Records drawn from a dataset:
------------

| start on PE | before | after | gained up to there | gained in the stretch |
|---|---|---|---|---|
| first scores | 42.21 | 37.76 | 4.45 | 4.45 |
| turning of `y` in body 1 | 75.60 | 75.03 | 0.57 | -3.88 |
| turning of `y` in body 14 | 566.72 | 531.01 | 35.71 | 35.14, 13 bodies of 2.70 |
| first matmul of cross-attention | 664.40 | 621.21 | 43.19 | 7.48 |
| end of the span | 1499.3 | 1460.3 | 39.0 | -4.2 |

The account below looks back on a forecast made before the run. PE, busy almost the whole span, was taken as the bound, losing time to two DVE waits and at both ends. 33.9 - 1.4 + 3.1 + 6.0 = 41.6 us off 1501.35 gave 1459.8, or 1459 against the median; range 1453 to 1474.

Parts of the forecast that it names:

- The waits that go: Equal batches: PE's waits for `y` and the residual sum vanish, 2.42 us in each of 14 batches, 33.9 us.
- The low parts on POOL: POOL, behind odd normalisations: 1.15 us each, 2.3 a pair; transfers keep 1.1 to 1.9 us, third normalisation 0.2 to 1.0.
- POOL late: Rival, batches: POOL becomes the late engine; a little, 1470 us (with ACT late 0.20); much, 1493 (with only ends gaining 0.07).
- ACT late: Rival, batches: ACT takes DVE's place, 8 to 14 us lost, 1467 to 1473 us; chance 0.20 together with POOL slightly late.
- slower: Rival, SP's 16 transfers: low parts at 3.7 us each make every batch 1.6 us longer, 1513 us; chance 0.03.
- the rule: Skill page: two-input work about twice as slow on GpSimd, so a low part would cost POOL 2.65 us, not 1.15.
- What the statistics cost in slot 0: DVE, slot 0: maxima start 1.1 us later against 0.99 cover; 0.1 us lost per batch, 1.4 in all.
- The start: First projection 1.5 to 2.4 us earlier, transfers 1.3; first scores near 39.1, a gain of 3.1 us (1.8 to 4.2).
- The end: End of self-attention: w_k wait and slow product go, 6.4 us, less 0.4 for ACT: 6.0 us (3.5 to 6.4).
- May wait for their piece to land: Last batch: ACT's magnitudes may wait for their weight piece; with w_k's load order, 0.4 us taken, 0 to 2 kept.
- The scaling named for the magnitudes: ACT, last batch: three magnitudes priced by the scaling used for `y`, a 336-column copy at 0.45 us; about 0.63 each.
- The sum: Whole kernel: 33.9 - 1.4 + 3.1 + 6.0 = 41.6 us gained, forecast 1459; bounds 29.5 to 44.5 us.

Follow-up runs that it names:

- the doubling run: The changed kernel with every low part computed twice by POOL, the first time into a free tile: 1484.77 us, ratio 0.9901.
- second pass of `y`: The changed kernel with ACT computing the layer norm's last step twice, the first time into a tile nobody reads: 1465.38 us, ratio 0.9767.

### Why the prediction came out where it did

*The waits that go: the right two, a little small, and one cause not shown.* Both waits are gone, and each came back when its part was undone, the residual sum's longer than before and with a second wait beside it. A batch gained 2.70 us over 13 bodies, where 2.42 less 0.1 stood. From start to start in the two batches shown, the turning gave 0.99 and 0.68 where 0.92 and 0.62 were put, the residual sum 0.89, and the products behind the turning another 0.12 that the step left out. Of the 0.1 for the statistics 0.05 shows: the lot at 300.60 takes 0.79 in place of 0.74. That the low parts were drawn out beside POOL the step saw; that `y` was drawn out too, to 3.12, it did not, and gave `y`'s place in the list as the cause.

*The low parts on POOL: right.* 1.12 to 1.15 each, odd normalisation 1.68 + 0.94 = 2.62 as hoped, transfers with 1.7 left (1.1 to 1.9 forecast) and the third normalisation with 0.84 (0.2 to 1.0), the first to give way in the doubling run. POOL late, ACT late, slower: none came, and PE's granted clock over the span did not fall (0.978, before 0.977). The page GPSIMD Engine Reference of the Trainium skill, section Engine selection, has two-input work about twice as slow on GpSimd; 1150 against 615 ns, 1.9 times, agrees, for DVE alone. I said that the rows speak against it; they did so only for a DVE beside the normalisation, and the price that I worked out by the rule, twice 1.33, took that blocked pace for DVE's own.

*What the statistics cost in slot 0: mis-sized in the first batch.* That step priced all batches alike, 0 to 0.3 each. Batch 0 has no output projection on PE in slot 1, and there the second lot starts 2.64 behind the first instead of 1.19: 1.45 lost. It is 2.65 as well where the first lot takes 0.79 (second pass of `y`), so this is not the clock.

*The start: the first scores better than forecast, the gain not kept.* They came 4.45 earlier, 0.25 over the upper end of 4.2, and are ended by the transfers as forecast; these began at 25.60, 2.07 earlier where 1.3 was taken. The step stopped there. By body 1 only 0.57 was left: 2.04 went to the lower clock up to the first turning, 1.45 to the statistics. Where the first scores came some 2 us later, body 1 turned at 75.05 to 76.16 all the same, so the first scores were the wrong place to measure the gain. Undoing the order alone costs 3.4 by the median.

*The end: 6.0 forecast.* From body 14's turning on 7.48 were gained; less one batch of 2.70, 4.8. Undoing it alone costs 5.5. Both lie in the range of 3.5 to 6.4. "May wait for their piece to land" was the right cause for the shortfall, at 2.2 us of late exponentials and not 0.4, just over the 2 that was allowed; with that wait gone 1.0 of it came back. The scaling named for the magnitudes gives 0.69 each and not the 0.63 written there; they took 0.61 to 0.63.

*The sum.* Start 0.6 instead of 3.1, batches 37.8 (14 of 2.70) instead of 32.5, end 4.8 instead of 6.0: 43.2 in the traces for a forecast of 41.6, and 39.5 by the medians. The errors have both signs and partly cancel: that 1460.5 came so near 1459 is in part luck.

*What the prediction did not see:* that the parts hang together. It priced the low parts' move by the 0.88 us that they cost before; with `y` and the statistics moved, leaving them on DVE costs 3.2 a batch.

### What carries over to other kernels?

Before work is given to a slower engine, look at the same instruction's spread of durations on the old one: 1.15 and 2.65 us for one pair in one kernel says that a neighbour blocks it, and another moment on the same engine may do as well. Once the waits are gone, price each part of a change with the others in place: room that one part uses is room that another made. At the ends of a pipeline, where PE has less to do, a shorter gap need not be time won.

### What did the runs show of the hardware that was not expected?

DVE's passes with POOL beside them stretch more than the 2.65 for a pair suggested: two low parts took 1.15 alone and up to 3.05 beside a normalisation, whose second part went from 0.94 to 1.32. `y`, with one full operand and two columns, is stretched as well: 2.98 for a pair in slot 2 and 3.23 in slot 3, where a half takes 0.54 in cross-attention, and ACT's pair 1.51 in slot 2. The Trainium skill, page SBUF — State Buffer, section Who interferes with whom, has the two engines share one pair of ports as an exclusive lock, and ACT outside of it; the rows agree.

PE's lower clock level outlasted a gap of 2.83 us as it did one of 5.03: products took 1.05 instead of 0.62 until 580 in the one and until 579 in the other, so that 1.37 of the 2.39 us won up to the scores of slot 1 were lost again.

------------

▶ [Goal of the exercise] Using the entries above, work out how many lines contain the string "Rival". Respond with that number alone.

▶ [Answer area] 3